→ **Work to be completed**:
Please print the entries below exactly, from the line with "2. Space. Each" through the line with "The counts agree.", including both of those lines and leaving out all others.

(Dataset records)
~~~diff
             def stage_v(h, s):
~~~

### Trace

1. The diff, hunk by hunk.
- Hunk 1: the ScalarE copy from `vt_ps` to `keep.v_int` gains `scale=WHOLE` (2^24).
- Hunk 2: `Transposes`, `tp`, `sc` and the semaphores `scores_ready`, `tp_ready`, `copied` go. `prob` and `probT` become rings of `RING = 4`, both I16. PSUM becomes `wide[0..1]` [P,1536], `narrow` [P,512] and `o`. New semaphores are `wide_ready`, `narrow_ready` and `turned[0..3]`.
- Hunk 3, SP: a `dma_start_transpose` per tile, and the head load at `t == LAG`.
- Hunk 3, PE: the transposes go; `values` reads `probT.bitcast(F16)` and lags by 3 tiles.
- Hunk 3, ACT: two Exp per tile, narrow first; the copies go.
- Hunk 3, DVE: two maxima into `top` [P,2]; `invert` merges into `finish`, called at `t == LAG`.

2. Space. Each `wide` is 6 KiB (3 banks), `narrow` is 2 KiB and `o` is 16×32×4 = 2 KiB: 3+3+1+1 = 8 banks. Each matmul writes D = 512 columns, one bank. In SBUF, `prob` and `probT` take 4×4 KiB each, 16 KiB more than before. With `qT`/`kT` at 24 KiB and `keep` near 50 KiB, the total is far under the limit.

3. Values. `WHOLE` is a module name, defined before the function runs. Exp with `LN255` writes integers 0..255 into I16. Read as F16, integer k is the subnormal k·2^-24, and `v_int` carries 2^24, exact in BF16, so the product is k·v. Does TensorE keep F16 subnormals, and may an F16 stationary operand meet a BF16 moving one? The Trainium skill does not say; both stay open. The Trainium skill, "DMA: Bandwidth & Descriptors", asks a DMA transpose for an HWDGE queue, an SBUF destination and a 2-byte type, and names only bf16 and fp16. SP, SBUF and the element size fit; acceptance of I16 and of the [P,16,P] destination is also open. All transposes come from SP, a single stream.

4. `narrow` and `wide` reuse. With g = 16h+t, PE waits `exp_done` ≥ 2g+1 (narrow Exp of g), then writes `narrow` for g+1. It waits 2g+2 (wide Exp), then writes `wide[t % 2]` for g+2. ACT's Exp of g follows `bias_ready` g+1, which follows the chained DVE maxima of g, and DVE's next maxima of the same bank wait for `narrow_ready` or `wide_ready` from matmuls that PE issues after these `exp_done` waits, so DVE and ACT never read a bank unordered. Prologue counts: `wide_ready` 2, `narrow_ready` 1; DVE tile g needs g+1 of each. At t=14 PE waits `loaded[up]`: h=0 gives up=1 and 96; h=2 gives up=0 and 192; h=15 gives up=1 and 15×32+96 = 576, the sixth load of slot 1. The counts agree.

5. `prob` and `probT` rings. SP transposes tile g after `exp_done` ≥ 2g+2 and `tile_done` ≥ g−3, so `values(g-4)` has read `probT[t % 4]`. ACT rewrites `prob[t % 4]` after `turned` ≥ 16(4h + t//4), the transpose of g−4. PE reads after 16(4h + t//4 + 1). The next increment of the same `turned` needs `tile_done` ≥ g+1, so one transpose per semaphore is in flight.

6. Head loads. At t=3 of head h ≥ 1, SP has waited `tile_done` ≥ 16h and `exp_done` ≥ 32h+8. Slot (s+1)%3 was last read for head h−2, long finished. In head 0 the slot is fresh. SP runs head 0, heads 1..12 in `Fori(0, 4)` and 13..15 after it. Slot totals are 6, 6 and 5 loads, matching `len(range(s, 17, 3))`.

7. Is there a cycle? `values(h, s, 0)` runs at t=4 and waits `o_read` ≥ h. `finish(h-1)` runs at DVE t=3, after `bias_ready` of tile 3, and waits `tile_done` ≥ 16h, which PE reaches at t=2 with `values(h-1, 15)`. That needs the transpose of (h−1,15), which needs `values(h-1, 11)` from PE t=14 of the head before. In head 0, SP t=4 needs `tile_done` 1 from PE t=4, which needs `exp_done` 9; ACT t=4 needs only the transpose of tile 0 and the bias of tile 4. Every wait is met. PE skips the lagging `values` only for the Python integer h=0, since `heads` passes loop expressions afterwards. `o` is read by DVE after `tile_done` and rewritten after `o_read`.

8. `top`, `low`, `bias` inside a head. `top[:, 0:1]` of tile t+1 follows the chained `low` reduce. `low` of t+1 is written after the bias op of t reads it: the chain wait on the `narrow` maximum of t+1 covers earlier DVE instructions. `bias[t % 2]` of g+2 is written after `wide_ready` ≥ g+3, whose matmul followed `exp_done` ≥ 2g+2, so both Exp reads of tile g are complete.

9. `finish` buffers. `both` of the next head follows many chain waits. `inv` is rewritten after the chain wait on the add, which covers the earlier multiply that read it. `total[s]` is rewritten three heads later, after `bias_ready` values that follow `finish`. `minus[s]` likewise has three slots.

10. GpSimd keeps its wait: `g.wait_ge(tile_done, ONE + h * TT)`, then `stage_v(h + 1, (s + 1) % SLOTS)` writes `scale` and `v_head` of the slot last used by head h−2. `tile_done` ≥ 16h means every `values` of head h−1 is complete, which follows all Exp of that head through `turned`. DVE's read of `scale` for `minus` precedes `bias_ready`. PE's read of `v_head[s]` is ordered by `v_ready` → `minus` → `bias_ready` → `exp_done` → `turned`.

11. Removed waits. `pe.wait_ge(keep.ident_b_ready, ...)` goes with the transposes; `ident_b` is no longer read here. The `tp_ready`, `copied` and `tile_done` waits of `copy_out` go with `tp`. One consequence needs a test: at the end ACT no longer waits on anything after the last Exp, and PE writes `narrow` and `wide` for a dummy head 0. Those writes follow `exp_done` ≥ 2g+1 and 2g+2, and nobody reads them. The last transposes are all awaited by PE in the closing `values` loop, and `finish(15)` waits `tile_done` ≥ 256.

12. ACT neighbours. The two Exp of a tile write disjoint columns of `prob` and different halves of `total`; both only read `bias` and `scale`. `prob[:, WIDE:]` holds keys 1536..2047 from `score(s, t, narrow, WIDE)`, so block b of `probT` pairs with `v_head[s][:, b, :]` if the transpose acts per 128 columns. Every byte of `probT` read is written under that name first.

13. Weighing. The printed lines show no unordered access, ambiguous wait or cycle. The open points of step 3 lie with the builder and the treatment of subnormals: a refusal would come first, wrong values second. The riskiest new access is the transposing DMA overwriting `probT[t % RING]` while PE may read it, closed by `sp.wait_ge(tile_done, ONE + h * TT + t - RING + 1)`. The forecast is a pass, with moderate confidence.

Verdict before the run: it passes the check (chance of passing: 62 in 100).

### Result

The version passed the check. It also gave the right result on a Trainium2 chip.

→ **Response box**:
2. Space. Each `wide` is 6 KiB (3 banks), `narrow` is 2 KiB and `o` is 16×32×4 = 2 KiB: 3+3+1+1 = 8 banks. Each matmul writes D = 512 columns, one bank. In SBUF, `prob` and `probT` take 4×4 KiB each, 16 KiB more than before. With `qT`/`kT` at 24 KiB and `keep` near 50 KiB, the total is far under the limit.

3. Values. `WHOLE` is a module name, defined before the function runs. Exp with `LN255` writes integers 0..255 into I16. Read as F16, integer k is the subnormal k·2^-24, and `v_int` carries 2^24, exact in BF16, so the product is k·v. Does TensorE keep F16 subnormals, and may an F16 stationary operand meet a BF16 moving one? The Trainium skill does not say; both stay open. The Trainium skill, "DMA: Bandwidth & Descriptors", asks a DMA transpose for an HWDGE queue, an SBUF destination and a 2-byte type, and names only bf16 and fp16. SP, SBUF and the element size fit; acceptance of I16 and of the [P,16,P] destination is also open. All transposes come from SP, a single stream.

4. `narrow` and `wide` reuse. With g = 16h+t, PE waits `exp_done` ≥ 2g+1 (narrow Exp of g), then writes `narrow` for g+1. It waits 2g+2 (wide Exp), then writes `wide[t % 2]` for g+2. ACT's Exp of g follows `bias_ready` g+1, which follows the chained DVE maxima of g, and DVE's next maxima of the same bank wait for `narrow_ready` or `wide_ready` from matmuls that PE issues after these `exp_done` waits, so DVE and ACT never read a bank unordered. Prologue counts: `wide_ready` 2, `narrow_ready` 1; DVE tile g needs g+1 of each. At t=14 PE waits `loaded[up]`: h=0 gives up=1 and 96; h=2 gives up=0 and 192; h=15 gives up=1 and 15×32+96 = 576, the sixth load of slot 1. The counts agree.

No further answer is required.